We’ve created GPT-4, the latest milestone in OpenAI’s effort in scaling up deep learning. GPT-4 is a large multimodal model (accepting image and text inputs, emitting text outputs) that, while worse than humans in many real-world scenarios, exhibits human-level performance on various professional and academic benchmarks.
Full paper available here: https://cdn.openai.com/papers/gpt-4.pdf
I haven't read this page in detail. I agree, obviously, that on many prompts Bing Chat, like ChatGPT, gives very impressive answers. Also, there are clearly examples on which Bing Chat gives a much better answer than GPT3. But I don't give lists like the one you linked that much weight. For one, for all I know, the examples are cherry-picked to be positive. I think for evaluating these models it is important that they sometimes give indistinguishable-from-human answers and sometimes make extremely simple errors. (I'm still very unsure about what to make of it overall.

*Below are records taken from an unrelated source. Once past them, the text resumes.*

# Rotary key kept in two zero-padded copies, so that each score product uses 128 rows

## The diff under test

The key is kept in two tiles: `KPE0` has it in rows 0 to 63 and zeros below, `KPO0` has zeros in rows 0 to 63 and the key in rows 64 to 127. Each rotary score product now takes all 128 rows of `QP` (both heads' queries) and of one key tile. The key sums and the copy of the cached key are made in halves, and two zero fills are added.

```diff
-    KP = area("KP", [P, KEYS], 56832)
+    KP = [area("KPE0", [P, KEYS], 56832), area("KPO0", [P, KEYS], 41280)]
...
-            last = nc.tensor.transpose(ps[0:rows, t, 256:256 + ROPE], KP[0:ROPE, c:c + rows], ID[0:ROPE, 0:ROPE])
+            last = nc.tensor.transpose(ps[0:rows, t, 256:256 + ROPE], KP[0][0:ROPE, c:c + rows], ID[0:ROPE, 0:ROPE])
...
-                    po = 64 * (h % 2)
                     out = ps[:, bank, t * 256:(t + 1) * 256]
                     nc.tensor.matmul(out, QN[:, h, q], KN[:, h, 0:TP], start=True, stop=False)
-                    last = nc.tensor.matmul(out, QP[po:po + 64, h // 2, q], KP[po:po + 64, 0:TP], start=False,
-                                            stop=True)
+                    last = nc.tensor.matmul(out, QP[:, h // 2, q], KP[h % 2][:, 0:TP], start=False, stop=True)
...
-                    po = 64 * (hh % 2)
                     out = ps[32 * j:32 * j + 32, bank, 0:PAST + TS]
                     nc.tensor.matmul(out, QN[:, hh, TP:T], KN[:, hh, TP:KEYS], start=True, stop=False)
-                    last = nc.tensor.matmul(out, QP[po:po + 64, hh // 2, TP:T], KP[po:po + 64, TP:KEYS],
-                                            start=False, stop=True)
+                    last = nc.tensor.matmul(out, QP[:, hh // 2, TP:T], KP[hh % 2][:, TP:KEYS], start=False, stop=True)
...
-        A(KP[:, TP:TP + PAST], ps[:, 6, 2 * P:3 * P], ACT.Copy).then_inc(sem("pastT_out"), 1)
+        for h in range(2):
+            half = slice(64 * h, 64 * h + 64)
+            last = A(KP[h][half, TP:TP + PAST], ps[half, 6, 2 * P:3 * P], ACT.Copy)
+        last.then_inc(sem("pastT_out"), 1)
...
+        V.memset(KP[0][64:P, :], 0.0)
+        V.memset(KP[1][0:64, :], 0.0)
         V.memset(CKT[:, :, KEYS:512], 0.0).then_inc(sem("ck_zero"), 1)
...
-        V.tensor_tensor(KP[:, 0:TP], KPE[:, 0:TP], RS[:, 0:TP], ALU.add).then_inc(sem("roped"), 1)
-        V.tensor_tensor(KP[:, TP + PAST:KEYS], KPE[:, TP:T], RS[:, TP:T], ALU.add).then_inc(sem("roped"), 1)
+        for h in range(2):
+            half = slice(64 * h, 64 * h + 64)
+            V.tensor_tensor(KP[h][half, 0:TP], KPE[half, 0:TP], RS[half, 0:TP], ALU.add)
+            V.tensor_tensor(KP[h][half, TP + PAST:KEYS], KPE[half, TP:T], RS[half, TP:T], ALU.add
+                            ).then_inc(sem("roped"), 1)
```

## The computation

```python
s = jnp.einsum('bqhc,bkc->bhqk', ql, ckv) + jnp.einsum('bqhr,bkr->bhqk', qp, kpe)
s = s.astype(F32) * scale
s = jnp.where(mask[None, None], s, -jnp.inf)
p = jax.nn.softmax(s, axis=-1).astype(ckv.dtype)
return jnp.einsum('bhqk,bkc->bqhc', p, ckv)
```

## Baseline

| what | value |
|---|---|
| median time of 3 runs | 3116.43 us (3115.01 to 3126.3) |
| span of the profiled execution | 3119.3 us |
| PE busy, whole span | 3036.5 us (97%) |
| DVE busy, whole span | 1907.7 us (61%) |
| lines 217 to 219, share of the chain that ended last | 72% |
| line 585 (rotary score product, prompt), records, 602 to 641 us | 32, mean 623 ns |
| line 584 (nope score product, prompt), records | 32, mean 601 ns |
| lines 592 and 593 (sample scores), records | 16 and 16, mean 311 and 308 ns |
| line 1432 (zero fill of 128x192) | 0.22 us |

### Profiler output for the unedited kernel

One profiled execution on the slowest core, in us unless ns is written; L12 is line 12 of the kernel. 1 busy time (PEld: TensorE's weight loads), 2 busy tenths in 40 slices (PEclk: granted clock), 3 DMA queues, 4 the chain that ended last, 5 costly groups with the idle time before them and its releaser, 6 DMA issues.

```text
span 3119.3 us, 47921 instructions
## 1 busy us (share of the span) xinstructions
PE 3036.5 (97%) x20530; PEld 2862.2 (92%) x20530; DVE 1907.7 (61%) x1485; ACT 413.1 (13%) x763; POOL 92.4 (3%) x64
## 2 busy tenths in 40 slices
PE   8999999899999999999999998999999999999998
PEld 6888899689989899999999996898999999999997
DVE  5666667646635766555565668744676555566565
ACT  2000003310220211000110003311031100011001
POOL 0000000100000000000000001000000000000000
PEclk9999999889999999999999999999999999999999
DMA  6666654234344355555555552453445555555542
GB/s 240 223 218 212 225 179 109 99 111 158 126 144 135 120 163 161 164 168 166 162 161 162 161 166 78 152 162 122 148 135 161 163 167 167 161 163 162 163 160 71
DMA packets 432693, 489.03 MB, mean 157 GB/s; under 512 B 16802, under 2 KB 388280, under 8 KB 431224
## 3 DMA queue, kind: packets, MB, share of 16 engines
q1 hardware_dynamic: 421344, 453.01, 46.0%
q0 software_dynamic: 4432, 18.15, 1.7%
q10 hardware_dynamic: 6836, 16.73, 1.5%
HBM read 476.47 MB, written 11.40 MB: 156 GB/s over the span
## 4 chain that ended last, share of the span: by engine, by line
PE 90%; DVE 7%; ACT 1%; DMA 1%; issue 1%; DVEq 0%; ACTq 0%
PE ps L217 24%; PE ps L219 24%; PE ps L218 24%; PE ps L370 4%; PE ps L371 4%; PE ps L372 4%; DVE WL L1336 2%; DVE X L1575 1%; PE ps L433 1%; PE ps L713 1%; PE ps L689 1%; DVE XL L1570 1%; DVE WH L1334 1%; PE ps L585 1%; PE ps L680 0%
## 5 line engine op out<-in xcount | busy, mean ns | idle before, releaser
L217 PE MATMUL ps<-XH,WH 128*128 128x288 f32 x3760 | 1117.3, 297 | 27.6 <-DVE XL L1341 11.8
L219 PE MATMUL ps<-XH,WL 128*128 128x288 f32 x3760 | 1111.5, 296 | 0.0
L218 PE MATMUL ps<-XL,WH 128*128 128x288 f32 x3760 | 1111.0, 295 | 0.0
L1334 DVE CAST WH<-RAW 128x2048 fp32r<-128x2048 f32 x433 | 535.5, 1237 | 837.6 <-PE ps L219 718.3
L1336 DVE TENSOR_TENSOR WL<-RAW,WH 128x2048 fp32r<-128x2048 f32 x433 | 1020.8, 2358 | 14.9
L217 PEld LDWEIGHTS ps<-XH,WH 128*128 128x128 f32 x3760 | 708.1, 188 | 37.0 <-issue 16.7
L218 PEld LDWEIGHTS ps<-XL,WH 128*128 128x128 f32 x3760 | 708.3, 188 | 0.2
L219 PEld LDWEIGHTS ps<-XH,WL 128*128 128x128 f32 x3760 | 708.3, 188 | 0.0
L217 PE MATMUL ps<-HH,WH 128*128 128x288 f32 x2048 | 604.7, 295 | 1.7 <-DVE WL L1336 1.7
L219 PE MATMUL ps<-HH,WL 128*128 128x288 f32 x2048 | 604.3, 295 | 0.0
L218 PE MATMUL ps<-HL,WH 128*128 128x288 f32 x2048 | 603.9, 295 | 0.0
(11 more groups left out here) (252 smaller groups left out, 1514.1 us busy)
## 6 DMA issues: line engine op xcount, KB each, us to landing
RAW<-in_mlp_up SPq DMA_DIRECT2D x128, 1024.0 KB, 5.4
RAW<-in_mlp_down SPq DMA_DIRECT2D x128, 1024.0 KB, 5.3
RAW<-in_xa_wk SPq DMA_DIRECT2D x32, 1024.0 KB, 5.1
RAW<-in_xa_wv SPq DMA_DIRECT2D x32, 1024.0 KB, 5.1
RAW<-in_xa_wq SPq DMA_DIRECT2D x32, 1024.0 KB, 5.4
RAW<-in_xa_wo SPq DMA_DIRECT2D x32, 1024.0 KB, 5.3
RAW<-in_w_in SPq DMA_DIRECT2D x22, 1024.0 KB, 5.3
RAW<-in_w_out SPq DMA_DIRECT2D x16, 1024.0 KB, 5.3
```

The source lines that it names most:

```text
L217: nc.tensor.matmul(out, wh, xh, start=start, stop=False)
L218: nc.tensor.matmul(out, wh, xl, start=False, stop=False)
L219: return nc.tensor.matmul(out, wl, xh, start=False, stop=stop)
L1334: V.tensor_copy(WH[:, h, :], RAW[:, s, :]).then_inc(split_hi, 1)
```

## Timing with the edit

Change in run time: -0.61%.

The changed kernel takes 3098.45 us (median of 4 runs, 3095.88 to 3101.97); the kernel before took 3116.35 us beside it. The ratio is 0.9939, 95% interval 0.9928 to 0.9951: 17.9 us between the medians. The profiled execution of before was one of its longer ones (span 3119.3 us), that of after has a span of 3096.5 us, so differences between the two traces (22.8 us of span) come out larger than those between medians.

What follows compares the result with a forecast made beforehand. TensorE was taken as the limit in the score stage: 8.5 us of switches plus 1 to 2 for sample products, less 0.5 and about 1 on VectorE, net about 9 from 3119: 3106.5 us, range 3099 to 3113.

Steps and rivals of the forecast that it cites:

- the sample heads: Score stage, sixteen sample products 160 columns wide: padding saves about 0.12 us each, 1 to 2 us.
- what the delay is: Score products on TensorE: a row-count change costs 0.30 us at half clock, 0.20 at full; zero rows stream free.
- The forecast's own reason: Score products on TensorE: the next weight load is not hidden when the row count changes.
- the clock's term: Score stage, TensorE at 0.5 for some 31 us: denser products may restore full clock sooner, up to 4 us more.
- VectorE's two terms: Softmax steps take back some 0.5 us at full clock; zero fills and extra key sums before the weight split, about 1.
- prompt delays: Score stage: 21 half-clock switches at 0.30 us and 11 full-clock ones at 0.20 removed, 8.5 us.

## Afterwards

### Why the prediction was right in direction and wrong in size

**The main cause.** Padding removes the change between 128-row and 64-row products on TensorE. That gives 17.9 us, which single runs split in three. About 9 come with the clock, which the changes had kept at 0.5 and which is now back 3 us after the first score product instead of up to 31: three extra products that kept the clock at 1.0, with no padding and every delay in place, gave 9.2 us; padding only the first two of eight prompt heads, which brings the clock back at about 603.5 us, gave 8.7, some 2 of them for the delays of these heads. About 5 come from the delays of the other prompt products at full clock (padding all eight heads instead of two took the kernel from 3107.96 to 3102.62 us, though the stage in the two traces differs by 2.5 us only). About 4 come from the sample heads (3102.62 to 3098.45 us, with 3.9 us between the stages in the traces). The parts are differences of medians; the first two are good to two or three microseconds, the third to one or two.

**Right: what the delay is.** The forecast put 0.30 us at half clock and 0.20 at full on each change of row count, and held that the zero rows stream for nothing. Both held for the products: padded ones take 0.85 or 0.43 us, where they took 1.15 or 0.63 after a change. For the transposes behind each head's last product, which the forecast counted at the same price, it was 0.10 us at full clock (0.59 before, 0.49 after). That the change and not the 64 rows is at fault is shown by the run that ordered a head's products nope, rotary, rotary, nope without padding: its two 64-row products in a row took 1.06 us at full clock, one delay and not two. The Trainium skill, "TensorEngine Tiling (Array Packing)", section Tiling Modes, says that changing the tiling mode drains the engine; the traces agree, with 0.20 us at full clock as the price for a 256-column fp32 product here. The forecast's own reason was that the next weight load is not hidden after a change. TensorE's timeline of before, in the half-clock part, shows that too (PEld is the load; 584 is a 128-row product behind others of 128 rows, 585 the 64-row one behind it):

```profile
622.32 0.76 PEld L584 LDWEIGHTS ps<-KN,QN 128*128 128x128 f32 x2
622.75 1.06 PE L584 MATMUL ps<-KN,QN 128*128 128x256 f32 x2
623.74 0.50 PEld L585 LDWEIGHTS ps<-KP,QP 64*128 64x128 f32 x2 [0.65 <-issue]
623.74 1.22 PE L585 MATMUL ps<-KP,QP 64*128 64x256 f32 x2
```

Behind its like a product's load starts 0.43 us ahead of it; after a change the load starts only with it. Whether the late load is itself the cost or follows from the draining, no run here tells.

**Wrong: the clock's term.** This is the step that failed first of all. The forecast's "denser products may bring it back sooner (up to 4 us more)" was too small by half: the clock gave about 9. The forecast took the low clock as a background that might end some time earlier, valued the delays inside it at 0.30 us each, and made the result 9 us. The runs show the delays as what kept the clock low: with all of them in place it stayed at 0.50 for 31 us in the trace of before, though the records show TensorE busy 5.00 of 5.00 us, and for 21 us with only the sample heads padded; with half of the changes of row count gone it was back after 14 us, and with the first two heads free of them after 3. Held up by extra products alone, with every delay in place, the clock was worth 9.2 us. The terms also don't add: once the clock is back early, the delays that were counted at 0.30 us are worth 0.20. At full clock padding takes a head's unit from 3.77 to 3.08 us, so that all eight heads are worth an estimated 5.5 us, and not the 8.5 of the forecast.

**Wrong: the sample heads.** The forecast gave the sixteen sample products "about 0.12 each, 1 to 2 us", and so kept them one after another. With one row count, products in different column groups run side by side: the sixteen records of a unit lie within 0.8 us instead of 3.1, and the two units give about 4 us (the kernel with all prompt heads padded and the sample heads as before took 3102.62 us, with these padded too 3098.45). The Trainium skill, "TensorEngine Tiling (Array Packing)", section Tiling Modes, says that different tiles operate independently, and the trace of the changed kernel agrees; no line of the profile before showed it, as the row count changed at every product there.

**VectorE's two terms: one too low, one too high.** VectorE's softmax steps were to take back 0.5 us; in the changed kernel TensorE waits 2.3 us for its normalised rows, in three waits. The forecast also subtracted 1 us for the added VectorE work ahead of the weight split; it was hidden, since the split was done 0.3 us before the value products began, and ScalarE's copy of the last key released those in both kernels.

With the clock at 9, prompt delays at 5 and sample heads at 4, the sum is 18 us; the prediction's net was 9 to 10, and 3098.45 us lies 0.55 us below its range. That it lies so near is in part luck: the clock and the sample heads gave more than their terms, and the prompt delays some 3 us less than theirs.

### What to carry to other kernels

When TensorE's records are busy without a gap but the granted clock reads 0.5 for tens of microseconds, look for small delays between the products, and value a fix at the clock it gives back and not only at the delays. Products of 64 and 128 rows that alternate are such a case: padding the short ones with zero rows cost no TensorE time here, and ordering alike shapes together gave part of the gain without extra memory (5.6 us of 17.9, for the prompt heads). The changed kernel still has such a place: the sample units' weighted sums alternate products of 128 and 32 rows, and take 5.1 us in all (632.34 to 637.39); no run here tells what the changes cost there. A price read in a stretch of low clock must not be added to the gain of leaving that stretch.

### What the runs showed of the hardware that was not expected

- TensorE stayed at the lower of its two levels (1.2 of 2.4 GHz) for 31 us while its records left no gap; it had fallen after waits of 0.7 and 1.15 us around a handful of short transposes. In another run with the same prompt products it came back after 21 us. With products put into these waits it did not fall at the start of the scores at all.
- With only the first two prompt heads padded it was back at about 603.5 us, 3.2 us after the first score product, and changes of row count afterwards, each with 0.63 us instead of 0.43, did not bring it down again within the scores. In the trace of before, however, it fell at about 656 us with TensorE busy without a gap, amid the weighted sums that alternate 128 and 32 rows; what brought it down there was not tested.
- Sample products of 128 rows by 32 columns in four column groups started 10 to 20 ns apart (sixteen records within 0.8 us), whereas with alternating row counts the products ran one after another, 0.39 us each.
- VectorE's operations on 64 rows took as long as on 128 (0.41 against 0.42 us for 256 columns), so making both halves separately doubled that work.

But if I only knew of all the positive examples and thought that the corresponding prompts weren't selection-biased, I'd think ChatGPT/Bing is already superintelligent.) So I give more weight to my few hours of generating somewhat random prompts (though I confess, I sometimes try deliberately to trip either system up). Second, I find the examples on that page hard to evaluate, because they're mostly creative-writing tasks. I give more weight to prompts where I can easily evaluate the answer as true or false, e.g., questions about the opening hours of places, prime numbers or what cities are closest to London, especially if the correct answer would be my best prediction for a human answer.